Work task> Your answer should hold each line of the material that contains the word "moves".

(Material for this task)

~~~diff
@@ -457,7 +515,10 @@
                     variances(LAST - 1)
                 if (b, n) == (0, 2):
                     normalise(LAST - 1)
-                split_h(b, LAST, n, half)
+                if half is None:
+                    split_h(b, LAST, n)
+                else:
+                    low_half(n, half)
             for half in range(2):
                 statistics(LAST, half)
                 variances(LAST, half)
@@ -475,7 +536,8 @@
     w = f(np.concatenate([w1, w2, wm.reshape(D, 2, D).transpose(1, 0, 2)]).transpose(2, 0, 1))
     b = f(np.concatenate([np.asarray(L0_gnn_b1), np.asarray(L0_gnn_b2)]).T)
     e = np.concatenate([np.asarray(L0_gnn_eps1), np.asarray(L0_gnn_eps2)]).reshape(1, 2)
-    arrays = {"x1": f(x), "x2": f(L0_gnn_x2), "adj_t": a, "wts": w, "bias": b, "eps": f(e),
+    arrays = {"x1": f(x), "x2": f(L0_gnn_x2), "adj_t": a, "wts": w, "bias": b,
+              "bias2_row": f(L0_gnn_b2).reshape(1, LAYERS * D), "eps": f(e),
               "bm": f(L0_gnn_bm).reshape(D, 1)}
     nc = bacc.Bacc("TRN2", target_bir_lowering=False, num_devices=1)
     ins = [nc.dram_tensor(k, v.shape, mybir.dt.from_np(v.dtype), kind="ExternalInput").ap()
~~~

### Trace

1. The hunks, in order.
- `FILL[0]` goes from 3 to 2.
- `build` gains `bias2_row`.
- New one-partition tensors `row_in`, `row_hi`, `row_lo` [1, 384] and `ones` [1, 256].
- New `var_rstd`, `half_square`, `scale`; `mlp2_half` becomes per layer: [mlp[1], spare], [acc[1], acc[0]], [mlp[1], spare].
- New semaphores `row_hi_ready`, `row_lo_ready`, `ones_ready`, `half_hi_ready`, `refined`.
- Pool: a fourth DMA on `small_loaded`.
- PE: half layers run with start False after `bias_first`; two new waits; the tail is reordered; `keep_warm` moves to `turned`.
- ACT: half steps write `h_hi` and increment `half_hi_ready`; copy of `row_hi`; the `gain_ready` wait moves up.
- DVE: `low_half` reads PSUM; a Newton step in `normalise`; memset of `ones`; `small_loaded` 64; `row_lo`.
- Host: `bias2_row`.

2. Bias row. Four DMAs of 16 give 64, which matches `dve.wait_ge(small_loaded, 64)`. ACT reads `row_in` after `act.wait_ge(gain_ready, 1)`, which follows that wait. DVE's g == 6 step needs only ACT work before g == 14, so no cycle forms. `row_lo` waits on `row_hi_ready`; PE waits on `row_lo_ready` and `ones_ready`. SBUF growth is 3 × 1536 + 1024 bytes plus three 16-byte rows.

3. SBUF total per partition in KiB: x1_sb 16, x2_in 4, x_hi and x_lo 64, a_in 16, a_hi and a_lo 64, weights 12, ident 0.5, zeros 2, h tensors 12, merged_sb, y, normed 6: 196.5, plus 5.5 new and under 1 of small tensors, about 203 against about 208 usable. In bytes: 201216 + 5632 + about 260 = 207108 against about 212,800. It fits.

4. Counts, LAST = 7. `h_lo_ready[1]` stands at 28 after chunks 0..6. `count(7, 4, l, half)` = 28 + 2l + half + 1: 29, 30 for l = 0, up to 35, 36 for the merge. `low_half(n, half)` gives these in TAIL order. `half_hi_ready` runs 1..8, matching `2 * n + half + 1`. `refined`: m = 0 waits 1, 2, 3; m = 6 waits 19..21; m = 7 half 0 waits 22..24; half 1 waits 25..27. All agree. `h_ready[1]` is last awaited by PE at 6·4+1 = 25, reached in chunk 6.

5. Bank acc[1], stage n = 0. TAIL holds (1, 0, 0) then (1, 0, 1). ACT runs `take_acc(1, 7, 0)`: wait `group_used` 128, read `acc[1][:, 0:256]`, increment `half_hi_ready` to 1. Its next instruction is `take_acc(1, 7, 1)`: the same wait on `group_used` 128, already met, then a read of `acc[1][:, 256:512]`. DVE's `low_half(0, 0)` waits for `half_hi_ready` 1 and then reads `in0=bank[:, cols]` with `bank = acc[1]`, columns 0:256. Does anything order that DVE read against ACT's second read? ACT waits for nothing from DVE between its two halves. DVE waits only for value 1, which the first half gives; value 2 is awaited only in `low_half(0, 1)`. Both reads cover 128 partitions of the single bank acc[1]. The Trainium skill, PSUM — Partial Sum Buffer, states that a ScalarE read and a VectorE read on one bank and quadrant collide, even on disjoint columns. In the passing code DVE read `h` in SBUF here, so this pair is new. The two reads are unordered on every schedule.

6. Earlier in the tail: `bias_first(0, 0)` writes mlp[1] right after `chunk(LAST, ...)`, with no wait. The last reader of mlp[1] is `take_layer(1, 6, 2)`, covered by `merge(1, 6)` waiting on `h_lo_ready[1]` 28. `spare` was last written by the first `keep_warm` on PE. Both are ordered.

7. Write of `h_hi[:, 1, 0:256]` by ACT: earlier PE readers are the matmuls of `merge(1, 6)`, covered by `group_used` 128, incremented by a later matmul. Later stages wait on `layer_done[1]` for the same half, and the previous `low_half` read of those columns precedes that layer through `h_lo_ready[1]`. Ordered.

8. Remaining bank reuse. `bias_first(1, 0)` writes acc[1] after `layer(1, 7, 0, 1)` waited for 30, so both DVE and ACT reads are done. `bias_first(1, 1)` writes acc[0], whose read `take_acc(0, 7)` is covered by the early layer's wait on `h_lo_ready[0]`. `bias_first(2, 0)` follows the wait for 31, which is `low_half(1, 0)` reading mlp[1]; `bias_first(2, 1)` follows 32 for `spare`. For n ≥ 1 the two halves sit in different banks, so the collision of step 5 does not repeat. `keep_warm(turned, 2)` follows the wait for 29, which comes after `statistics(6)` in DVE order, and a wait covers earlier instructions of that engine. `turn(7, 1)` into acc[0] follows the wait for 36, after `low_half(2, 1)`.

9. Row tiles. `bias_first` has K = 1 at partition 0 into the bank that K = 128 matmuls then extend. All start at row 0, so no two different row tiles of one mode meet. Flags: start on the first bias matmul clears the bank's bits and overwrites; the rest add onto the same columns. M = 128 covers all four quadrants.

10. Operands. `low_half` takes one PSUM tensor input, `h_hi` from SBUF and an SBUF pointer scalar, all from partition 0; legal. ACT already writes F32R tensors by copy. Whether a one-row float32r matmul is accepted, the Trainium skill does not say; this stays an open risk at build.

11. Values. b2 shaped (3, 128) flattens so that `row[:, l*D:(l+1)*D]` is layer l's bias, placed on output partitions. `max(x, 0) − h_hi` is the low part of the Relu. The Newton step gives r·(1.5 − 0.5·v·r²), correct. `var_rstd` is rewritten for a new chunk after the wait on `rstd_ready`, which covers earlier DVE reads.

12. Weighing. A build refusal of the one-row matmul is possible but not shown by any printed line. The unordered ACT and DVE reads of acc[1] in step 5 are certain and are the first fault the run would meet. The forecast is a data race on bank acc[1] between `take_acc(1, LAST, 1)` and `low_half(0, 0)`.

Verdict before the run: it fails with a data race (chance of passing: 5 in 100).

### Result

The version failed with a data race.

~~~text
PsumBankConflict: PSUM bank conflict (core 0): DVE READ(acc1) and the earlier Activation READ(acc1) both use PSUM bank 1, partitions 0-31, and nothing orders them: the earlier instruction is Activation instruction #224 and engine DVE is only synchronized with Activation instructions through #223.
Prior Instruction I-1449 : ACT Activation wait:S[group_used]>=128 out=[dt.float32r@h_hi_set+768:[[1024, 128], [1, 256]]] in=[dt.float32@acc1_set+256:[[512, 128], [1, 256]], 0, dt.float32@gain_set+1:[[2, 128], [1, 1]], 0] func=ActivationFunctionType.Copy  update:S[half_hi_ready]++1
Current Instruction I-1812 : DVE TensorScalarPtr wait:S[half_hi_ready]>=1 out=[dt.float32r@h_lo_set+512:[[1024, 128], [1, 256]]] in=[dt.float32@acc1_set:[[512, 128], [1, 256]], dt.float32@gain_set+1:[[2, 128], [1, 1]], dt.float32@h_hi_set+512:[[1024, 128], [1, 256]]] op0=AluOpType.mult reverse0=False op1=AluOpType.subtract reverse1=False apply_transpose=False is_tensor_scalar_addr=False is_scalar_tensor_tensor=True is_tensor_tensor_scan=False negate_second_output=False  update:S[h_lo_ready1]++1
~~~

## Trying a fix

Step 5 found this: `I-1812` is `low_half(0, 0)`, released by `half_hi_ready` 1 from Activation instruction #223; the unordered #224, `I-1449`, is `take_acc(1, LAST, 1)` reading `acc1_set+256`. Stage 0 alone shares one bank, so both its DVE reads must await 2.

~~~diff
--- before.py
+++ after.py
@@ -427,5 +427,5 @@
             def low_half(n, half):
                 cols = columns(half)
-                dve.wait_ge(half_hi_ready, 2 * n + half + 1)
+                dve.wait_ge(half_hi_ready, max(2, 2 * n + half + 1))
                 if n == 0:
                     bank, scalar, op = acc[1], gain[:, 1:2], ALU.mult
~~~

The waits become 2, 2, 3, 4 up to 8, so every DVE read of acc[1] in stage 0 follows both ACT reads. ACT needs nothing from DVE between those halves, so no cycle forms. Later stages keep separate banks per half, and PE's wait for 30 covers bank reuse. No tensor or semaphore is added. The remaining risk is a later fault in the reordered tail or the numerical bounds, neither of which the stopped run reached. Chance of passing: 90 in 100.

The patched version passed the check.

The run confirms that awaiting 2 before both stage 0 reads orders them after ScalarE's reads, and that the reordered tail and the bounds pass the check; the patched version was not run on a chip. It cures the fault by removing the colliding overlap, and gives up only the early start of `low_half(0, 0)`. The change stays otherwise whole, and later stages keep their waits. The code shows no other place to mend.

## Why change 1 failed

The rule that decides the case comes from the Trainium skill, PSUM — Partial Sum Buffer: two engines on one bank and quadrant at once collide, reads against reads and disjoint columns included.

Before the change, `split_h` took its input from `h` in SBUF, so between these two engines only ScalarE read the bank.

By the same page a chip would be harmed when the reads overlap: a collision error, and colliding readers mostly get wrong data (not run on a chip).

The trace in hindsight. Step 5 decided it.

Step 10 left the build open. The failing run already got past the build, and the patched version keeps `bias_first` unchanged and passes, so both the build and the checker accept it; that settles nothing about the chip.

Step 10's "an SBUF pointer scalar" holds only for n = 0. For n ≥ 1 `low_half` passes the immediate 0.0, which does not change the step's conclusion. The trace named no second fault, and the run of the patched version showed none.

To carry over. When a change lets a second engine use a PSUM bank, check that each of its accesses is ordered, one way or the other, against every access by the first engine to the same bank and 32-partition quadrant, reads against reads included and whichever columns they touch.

(End Material for this task)

Response below>
- PE: half layers run with start False after `bias_first`; two new waits; the tail is reordered; `keep_warm` moves to `turned`.
- ACT: half steps write `h_hi` and increment `half_hi_ready`; copy of `row_hi`; the `gain_ready` wait moves up.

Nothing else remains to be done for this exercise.